What is NOT in scope

  • Off-machine replication. See above; deferred.
  • Encryption-at-rest for snapshots. The vault snapshot inherits the vault's column-level encryption; the portal snapshot does not. In Phase 41 the portal DB does not contain plaintext passwords or session keys (those live in the vault) — so a leaked snapshot leaks per-student metadata but not credentials. If the threat model later requires encrypted snapshots, that is a follow-up phase.
  • Point-in-time recovery (PITR). SQLite has no built-in WAL archiving. Daily granularity is the contract.

Test restore quarterly

A snapshot you have never restored is not a backup; it is a hopeful file. Schedule a calendar reminder:

  1. On the first Monday of each quarter, copy yesterday's snapshot pair into a scratch directory.
  2. Run portal_restore.py --dry-run against it.
  3. Spin up a throwaway portal instance pointed at the restored DBs.
  4. Log in as the seeded admin; verify three random student journal entries render; verify the audit log contains rows.
  5. Write a one-line entry in experiments/41-portal-dr-drill/<date>.md confirming the drill ran.
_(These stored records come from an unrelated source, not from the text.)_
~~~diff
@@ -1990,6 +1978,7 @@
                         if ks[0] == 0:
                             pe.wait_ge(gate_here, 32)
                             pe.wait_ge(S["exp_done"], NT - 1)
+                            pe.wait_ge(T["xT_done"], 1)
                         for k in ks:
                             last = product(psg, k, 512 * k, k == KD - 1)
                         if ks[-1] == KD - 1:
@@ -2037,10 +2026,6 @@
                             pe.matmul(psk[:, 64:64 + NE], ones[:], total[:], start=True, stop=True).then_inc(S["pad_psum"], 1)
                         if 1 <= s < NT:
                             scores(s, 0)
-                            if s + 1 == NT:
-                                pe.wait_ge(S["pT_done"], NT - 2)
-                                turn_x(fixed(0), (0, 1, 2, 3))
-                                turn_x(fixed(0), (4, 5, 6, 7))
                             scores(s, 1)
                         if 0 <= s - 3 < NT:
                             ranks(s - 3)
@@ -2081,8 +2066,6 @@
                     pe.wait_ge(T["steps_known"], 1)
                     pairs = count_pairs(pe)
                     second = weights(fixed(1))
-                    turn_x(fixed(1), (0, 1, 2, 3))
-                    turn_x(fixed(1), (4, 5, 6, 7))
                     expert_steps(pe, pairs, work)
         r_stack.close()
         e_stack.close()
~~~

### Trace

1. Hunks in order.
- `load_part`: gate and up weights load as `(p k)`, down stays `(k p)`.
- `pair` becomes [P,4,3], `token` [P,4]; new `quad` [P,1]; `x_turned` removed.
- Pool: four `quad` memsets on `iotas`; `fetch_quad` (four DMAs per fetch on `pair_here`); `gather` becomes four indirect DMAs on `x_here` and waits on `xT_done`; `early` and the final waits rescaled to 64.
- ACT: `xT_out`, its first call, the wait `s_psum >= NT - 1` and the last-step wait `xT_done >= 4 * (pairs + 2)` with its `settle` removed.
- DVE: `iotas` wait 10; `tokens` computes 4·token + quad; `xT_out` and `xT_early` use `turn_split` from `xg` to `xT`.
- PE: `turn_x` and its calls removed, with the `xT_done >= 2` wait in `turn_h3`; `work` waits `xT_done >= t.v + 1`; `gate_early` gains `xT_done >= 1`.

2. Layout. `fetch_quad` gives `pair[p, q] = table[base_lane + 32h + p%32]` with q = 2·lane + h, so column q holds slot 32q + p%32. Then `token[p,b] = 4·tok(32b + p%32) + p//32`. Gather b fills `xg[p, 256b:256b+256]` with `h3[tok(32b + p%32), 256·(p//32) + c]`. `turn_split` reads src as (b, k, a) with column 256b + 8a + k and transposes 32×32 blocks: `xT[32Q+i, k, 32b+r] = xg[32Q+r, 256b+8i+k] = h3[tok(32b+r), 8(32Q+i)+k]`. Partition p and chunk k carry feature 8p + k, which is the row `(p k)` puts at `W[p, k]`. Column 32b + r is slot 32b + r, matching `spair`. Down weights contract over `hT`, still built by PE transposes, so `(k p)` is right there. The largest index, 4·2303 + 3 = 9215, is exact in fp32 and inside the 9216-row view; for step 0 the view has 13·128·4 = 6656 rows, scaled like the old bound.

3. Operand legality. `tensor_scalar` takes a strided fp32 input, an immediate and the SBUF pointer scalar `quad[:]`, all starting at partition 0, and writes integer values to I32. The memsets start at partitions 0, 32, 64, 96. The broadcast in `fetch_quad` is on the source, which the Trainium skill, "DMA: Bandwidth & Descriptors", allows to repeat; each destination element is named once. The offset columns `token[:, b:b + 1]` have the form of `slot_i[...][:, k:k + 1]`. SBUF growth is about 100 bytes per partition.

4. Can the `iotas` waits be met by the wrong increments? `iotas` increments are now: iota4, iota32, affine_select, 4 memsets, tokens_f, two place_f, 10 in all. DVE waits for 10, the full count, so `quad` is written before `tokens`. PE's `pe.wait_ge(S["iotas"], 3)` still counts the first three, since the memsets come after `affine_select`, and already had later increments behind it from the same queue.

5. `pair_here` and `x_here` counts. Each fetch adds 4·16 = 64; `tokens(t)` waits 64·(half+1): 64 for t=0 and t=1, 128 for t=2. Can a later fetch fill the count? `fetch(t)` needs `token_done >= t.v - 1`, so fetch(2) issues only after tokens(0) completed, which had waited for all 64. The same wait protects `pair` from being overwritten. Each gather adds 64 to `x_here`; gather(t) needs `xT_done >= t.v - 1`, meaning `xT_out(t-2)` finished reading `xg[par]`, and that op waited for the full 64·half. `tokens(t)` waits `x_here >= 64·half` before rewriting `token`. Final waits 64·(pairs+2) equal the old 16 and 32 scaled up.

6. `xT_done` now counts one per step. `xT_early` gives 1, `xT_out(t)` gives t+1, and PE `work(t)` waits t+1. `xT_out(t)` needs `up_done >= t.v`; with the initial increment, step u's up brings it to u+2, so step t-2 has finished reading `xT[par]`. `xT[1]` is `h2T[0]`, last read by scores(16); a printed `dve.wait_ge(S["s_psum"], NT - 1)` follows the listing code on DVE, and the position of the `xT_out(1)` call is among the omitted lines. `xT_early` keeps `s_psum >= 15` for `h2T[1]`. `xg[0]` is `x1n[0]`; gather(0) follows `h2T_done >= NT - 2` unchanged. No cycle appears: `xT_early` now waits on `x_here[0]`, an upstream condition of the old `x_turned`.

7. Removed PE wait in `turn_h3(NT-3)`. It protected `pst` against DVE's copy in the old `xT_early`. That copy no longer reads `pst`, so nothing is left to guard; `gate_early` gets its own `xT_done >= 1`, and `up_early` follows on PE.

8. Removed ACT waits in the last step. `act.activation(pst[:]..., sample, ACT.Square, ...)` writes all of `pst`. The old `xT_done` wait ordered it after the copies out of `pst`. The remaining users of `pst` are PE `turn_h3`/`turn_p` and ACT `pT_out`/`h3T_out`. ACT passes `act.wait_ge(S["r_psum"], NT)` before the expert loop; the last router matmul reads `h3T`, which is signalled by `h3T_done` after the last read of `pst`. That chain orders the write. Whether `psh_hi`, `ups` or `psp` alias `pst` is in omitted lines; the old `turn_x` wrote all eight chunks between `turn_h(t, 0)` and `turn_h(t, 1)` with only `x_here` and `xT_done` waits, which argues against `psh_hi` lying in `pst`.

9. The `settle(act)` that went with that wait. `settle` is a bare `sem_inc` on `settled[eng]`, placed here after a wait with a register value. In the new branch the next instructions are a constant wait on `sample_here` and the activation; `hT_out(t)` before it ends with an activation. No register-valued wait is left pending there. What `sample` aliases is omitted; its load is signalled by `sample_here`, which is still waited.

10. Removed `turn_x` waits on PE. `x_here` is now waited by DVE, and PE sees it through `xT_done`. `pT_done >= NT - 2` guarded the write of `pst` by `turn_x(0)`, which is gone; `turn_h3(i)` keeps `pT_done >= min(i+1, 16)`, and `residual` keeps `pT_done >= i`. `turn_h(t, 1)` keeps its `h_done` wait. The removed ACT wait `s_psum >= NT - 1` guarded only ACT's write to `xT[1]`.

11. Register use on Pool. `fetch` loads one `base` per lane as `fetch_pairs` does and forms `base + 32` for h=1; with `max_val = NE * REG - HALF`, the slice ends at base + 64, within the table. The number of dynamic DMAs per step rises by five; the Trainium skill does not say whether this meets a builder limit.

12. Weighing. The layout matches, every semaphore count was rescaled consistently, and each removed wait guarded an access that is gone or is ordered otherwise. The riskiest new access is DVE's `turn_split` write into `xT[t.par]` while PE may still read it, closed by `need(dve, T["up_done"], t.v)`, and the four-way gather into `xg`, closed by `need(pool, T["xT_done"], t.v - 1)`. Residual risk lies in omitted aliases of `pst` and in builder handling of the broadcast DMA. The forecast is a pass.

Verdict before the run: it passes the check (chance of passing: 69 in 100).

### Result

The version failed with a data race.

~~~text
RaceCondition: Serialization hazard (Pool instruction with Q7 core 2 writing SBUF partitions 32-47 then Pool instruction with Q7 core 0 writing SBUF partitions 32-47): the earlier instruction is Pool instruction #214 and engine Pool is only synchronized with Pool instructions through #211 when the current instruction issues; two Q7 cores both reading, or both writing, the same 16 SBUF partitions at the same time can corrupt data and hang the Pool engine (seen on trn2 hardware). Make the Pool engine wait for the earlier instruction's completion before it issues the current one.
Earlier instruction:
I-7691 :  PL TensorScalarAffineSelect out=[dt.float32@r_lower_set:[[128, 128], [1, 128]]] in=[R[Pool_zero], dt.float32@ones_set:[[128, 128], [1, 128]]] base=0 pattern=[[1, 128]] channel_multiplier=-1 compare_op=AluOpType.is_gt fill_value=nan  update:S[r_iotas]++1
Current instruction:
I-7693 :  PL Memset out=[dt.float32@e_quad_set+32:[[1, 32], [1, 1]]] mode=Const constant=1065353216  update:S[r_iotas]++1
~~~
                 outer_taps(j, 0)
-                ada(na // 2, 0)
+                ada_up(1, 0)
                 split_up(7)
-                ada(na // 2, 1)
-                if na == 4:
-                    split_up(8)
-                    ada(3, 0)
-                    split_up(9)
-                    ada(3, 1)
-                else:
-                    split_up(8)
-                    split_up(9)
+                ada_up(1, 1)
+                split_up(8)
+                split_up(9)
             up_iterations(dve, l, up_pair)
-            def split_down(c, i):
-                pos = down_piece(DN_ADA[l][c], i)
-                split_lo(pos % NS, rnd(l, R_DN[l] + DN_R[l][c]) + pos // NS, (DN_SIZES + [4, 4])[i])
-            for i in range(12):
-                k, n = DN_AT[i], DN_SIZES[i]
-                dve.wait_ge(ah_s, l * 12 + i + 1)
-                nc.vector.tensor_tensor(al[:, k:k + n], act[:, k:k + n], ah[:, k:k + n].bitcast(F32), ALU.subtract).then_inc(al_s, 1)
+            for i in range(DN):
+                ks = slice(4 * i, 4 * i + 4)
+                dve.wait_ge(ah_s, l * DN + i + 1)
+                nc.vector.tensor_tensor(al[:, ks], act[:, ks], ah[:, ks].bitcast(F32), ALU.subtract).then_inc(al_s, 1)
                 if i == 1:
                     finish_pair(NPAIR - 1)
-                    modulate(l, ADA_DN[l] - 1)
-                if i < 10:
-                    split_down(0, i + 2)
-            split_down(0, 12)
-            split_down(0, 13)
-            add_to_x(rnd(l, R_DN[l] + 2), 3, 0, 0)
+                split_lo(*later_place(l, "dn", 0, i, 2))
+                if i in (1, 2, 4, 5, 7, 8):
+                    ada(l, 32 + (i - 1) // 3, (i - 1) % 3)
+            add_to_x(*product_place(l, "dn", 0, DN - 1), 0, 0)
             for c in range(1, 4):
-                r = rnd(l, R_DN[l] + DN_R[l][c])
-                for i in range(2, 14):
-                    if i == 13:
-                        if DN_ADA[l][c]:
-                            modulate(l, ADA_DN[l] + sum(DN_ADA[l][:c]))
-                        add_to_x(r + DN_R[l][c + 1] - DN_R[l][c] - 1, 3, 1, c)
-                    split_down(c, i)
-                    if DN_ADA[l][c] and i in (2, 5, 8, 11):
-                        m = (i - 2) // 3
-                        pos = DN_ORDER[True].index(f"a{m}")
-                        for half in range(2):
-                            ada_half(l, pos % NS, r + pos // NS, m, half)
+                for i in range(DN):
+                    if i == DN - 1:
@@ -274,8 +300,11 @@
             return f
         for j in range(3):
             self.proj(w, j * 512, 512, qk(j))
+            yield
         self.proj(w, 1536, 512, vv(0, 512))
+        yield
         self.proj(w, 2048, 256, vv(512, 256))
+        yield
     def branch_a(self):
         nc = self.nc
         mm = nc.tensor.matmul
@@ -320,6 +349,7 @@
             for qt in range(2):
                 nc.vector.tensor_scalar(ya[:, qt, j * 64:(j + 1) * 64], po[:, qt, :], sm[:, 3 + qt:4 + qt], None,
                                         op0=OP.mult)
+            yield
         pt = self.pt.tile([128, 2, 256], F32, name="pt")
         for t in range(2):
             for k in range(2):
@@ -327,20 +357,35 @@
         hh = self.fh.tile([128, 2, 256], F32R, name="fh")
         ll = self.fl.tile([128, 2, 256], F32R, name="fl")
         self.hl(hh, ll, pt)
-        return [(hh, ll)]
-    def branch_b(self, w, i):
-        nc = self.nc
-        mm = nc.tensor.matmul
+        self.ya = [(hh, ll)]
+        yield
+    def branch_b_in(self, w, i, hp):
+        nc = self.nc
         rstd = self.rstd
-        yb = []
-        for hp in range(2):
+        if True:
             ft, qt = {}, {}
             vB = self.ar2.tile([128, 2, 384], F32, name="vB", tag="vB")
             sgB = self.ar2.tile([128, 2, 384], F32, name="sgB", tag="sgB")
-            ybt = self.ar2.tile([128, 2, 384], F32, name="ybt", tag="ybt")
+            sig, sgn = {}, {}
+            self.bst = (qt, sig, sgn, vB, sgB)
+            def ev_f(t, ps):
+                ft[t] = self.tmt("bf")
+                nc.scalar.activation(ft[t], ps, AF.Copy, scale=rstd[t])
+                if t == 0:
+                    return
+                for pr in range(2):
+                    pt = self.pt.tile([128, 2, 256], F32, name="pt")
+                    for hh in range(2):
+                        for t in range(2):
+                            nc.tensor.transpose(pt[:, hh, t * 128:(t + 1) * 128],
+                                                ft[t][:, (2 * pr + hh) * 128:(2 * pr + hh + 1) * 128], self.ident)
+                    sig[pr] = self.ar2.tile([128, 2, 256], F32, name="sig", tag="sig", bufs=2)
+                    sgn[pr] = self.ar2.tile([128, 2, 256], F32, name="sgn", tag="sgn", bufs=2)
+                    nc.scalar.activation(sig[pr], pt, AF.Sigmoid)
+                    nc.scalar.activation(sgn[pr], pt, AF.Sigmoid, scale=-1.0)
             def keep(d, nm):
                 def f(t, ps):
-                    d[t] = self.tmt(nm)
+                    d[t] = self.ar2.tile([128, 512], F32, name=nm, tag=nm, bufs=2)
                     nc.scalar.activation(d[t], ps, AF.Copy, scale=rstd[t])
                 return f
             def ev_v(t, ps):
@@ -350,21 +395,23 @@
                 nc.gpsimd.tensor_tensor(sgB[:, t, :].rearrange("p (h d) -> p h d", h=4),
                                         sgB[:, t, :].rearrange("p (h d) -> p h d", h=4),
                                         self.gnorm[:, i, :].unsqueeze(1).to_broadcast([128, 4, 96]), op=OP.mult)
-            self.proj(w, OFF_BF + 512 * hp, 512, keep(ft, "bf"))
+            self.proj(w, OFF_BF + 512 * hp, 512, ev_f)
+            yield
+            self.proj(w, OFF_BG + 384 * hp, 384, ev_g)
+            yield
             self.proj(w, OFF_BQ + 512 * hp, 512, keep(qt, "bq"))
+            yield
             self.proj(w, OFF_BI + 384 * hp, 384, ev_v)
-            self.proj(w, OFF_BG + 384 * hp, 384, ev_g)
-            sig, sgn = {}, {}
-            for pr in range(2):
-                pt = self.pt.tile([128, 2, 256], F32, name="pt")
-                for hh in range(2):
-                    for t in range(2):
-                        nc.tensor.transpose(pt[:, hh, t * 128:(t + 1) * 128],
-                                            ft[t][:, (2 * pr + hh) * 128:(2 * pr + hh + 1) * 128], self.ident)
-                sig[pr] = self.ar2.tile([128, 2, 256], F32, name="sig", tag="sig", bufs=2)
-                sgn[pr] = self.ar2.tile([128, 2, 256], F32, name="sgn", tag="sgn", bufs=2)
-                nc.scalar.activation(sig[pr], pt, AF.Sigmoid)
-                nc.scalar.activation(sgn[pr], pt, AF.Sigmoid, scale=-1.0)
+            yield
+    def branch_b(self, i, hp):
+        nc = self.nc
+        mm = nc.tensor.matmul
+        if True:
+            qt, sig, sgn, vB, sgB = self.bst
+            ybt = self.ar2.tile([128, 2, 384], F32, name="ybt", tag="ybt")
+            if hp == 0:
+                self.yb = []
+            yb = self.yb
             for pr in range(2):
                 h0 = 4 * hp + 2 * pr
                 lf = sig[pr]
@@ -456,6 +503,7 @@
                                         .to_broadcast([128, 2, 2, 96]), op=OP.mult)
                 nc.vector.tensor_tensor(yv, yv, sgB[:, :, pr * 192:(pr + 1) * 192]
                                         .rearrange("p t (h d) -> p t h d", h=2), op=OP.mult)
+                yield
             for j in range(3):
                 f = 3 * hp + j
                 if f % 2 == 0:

The quarterly drill is the artefact that lets you claim a 15-minute RTO in good faith — without it, the number is aspirational.

Cross-references

  • docs/phase-41-learner-portal/theory/07-observability.md — the last_snapshot_age_seconds gauge surfaces the freshness of these snapshots on the dashboard.
  • src/miniportal/obs_extended/service.py — the probes that update that gauge on every /metrics scrape.
  • scripts/portal_backup.py, scripts/portal_restore.py, scripts/portal_snapshot_rotate.py — the three operator-facing entry points.

Common pitfalls

  • Using shutil.copy on a live SQLite file. Described above. Use the online backup API.
  • Forgetting the vault. A portal restore without a matching vault restore can leave password-set tokens unredeemable. Restore the pair.
  • Trusting an un-verified snapshot. Always run PRAGMA integrity_check on the snapshot before treating it as the source of truth. Both portal_backup.py and portal_restore.py do this for you; do not skip it when restoring manually.
  • Rotating away your only good snapshot. Set --keep to at least 14 on a daily schedule, so a week of bad backups still leaves you a week of good ones to fall back to.